# [Work instructions]
In the listing below, how many lines include "iterations"? Give the number and no other text.

= Beginning of Section =

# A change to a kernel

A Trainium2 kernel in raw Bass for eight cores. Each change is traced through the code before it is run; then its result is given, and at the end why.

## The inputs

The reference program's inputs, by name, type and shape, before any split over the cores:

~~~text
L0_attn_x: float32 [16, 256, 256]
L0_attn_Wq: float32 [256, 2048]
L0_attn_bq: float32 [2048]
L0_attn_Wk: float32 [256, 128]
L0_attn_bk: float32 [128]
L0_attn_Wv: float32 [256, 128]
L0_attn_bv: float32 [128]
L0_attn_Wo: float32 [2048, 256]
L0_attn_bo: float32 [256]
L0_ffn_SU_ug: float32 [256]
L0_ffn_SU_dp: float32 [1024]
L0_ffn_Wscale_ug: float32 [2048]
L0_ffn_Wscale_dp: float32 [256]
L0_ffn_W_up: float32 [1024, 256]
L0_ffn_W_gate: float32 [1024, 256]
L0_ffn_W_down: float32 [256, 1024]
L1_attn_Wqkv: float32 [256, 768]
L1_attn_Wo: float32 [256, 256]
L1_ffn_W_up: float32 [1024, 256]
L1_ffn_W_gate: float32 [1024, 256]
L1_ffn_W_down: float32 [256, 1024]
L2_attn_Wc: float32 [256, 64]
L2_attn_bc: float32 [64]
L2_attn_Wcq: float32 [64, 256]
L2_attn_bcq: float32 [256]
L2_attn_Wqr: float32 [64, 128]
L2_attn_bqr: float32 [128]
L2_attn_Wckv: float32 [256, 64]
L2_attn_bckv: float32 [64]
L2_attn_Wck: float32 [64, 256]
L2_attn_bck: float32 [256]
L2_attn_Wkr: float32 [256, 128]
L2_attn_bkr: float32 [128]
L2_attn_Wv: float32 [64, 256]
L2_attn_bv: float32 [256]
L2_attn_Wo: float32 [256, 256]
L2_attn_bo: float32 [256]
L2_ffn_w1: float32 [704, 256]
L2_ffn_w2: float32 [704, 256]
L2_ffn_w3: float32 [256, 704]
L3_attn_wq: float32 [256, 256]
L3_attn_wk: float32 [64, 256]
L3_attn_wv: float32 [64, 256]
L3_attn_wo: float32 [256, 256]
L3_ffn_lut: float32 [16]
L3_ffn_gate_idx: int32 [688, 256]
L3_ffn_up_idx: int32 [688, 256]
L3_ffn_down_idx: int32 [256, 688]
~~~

= End of Section =
= Beginning of Section =

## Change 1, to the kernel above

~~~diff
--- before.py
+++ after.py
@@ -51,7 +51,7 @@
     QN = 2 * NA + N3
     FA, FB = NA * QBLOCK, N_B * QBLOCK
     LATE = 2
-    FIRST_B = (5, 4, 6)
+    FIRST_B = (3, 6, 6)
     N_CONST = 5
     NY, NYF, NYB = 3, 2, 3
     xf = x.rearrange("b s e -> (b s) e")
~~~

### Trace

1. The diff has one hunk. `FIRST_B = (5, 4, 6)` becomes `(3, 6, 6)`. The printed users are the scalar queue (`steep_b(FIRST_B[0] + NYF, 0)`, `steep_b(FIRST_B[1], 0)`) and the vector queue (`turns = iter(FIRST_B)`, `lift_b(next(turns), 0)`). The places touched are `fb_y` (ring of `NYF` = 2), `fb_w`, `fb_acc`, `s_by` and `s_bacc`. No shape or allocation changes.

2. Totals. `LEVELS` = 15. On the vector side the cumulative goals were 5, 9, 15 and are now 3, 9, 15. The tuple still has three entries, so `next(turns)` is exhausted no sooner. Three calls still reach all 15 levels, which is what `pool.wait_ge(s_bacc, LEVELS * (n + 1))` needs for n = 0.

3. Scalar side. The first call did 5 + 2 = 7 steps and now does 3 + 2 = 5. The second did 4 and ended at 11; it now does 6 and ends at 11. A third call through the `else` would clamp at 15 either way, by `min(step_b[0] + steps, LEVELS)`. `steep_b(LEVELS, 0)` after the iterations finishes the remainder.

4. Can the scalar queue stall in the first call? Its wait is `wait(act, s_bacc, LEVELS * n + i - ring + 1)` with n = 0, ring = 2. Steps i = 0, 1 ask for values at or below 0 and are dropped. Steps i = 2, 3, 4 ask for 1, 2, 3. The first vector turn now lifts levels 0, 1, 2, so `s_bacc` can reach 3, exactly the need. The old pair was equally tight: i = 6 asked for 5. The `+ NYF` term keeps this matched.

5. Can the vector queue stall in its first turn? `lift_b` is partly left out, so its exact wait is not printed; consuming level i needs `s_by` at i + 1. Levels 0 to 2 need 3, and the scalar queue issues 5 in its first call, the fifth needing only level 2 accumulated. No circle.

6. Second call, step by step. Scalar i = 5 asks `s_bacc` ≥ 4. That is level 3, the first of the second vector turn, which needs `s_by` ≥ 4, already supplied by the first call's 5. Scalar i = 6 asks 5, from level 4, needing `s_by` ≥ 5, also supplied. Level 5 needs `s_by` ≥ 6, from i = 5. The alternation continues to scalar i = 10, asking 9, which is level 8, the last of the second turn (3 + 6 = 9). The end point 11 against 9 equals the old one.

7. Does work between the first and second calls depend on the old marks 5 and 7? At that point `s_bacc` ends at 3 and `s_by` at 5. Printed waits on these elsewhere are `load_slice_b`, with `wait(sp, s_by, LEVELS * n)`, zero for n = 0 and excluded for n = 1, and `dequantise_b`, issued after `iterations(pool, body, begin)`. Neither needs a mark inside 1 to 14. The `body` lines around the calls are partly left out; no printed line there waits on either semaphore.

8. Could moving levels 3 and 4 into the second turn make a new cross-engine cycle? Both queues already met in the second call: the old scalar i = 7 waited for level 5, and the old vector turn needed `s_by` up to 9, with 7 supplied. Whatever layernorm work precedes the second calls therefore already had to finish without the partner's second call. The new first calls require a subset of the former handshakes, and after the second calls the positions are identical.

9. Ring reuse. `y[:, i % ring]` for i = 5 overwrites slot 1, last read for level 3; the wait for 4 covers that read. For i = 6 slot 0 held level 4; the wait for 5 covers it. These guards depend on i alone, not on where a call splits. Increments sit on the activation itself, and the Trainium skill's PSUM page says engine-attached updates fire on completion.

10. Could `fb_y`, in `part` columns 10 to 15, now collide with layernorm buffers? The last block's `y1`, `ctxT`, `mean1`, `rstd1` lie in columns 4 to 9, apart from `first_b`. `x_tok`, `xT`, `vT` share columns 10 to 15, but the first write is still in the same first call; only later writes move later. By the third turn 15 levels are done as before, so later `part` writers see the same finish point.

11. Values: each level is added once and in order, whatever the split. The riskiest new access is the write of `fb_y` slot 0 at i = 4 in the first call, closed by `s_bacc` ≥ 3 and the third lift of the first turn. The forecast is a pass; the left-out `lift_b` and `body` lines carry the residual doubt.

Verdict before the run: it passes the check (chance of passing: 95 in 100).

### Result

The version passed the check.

= End of Section =
= Beginning of Section =

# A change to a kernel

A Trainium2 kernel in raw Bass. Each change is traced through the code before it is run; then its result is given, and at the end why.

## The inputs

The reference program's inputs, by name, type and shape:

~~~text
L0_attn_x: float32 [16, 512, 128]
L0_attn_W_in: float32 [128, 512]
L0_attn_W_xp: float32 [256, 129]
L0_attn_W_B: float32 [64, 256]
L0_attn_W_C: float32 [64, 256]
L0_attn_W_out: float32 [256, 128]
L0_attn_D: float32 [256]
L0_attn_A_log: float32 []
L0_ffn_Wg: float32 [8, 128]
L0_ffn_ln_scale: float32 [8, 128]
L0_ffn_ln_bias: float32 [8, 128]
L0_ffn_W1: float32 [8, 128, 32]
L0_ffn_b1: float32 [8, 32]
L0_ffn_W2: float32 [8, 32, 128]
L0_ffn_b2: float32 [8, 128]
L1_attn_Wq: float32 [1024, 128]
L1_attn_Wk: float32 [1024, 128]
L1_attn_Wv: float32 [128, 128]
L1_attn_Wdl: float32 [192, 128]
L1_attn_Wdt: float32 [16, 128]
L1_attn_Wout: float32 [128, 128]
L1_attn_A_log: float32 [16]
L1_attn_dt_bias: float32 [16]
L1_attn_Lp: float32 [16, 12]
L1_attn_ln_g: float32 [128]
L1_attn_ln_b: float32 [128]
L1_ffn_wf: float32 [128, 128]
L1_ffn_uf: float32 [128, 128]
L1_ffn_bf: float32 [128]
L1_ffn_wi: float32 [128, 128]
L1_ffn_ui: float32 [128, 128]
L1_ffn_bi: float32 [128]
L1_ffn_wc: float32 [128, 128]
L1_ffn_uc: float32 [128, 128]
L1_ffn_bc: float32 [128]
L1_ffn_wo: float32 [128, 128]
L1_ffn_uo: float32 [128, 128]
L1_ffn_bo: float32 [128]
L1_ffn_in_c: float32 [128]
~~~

= End of Section =

# [Answer to the exercise]
2